Queer Deferral of Arrival
Having left Iran in 2013, Mary Ana and Babak Salimizadeh arrived Sweden in 2015, as ICORN artists. In June, they organized a workshop in Berlin, inviting participants to think about, share and explore how video, photography, drawing, and writing can be means of reflection on coming from abroad and may be seen as important companions in their travels.

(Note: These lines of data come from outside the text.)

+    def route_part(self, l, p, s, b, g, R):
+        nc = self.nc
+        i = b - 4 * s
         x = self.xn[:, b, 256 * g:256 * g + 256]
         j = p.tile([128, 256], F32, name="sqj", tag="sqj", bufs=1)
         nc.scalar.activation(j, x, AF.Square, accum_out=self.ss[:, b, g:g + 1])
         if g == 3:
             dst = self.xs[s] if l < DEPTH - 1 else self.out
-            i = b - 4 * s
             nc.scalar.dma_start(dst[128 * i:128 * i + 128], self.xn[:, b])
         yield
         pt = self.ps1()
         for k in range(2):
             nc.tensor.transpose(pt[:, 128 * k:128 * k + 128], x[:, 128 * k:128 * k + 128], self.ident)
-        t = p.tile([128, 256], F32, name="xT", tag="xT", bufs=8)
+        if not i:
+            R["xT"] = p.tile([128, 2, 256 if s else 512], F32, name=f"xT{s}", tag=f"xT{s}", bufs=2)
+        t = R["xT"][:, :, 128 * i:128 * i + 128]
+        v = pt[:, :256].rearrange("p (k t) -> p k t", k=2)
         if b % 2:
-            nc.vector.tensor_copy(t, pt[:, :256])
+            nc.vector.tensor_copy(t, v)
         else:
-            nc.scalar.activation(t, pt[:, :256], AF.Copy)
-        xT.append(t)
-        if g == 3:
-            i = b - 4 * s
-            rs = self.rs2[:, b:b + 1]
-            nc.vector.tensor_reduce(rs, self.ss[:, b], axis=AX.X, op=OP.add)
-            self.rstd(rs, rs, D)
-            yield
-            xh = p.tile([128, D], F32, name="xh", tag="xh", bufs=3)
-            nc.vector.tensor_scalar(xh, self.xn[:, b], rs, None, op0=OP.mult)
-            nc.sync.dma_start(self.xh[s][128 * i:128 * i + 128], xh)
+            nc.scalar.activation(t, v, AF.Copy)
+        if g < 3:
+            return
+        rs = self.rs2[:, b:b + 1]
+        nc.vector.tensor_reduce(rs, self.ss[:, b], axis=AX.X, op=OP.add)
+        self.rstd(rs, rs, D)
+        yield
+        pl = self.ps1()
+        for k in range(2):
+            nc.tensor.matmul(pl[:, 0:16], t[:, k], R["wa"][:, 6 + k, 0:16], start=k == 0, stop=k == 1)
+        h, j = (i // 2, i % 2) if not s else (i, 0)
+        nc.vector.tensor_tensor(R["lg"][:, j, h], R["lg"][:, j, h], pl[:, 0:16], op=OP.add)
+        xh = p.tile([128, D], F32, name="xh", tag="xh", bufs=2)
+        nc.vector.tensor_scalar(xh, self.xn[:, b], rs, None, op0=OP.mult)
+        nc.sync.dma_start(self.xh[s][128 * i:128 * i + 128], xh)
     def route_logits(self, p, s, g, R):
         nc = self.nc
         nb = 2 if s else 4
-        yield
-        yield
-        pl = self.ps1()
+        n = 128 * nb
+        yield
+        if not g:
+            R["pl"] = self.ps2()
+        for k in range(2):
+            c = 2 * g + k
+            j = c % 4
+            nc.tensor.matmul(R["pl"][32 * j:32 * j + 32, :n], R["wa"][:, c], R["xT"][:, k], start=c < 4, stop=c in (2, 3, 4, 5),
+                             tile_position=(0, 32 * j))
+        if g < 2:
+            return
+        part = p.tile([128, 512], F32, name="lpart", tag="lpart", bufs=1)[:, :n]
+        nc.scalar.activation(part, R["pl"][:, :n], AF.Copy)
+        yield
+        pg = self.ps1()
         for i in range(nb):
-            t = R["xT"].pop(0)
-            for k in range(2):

In order to initiate the process the presented two film-practices by Mary Ana to open a discussion about queer/feminist artistic strategies to multiply arts of the individuals or lives as an exercise of weaving networks in fictionalizing stories of the self and the others.
The Weavers
In The Weavers (10 min, December 2015) then living in Norrköping as a newcomer who is interested in film-making, Mary Ana tried to produce connections and networks between women on the basis of knitting activity.
Bisheh
In Bisheh (15min, March 2016) she continued her approach to produce connections, this time through the activity of correspondence, writing a letter to a friend who is far from you, thereby dealing with effects of distance and borders. We could call it a video-love letter. Three women are practicing with materials of their lives, as a practice of resistance, to get ready for the possible risks that may happen outside.

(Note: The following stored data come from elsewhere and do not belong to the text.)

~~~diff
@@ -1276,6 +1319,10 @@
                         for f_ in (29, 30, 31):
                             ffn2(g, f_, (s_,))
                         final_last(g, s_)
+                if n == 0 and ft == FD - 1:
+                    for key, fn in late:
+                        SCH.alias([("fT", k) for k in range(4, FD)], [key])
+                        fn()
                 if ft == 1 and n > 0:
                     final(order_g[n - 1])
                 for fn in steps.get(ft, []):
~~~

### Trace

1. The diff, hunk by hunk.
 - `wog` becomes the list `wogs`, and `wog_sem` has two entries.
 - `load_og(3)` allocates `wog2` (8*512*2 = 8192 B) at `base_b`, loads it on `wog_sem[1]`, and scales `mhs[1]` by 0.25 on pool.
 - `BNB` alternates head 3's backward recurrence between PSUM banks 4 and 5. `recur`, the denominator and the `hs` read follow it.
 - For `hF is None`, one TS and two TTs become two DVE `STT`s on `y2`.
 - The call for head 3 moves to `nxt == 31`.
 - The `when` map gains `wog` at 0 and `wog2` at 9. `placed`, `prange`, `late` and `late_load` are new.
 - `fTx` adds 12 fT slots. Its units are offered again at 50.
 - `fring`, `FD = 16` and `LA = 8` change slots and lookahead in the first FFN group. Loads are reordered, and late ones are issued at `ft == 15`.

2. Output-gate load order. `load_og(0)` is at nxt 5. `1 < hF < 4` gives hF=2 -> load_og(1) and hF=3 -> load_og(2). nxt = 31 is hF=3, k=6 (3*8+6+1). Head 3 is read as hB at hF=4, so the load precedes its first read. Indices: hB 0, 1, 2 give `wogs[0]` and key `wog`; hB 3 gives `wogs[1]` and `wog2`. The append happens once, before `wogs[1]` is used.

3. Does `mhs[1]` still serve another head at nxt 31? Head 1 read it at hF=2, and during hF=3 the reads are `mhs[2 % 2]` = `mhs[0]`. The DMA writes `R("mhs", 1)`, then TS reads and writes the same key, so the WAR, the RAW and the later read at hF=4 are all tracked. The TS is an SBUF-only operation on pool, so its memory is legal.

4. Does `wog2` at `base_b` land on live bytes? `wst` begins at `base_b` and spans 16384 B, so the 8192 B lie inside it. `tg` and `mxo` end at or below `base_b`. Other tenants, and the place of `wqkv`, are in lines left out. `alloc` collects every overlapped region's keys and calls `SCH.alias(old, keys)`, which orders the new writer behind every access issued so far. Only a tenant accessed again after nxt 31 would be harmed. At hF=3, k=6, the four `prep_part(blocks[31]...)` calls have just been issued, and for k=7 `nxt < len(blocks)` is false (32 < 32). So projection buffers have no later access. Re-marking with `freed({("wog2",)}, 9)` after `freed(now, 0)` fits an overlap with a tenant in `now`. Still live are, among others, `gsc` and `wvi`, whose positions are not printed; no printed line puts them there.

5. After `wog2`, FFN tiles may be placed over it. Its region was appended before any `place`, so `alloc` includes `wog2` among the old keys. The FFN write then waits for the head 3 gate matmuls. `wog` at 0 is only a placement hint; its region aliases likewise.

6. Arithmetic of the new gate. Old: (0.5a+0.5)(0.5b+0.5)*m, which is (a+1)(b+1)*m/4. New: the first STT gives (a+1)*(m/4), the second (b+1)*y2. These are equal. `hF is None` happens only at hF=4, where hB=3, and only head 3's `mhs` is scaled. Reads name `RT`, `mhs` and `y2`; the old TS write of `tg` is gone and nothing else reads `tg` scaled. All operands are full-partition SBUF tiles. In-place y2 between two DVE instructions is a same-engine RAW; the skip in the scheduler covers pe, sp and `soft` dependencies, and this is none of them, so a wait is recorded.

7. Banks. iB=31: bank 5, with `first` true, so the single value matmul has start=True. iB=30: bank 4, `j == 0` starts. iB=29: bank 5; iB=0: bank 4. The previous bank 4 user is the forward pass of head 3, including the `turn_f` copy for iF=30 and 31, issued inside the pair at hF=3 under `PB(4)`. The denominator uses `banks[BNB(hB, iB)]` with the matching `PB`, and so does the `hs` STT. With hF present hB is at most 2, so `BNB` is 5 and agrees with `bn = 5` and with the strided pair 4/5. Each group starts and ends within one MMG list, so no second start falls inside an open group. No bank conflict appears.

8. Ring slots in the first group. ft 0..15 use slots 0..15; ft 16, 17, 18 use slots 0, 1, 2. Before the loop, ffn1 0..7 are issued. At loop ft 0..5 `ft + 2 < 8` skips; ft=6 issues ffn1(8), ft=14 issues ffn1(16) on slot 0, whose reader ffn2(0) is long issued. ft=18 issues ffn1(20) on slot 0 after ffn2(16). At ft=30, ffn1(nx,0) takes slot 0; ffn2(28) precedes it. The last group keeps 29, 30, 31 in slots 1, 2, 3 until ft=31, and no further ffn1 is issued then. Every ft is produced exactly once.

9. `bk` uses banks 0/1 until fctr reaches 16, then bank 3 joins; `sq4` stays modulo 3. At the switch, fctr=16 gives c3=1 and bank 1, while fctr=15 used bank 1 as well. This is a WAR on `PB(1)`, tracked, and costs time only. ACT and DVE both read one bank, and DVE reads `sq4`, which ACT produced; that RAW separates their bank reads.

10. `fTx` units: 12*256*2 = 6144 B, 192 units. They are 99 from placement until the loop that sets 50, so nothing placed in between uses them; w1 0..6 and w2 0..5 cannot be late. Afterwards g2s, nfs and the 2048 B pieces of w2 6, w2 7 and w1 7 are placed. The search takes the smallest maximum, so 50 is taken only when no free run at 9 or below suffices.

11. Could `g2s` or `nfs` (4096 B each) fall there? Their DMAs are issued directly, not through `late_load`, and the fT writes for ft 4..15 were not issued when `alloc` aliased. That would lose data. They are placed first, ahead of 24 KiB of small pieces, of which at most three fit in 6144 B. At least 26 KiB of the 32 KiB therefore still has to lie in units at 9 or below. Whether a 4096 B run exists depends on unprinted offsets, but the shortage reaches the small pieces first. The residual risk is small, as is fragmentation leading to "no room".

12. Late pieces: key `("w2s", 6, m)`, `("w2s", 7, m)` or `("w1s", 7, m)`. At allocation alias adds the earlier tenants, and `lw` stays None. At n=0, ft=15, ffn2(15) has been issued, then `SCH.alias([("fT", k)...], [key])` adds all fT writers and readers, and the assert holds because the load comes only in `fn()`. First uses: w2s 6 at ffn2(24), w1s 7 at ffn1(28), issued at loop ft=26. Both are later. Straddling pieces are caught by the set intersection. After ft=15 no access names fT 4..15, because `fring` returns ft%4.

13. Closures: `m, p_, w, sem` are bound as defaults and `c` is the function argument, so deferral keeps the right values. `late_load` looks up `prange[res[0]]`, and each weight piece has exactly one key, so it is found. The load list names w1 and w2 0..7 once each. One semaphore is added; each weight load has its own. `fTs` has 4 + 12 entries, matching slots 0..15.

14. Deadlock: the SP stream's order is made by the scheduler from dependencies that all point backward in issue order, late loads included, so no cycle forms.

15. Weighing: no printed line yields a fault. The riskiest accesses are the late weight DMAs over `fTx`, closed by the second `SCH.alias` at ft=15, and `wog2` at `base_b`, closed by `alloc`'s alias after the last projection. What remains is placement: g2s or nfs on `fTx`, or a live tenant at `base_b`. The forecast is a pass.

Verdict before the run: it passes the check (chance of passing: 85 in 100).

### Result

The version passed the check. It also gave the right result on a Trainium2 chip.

After a discussion about Mary Ana’s film-practices, Babak Salimizadeh presented his experiences and notes on queer art as a practice of freedom. He asks how artistic practices help us to understand how we affect and are affected by others. What are the ties that bind and unbind us?
In the second part of the workshop, they took the example of LGBTIQ refugees in UNHCR interviews, controlling sexuality at the borders, and norms of recognition under observation, and explored the questions: What experiences did you have with international organizations during your migration? To tell the truth about your desire as if you know the truth about yourself? What kind of narration and forms of self-evidence would one find? How did this influence the way we understand our desire? What kind of feelings produced therein? Did we feel safe? Feel bad? Getting ready for the interview, how to document and present our life? Feel stressed? How depression takes role, what images still remained there?
Babak says: In the asylum system, each person is considered as separated from the others and must take care of his/her own case and follow his/her own benefits, whereas each of them in their previous countries were not one, but many; i.e. members of a group or a community of friends. In the workshop we tried to go beyond those norms and invent another frame, other questions and answers –even laugh at them. Together the participants of the workshop prepared texts, circulated papers, images and gestures where while reinventing the interview.
Contrary to normal documentaries in which LGBTIQ refugees are allowed to talk about themselves (usually as victims), they tried to practice and talk as the other, or instead, discuss about the limits of that connection to the other. The participants to shared notes, drawing, videos or stories of life, arts of the closet, practices of minorities or individuals when they walked around the borders and boundaries of a queer travel.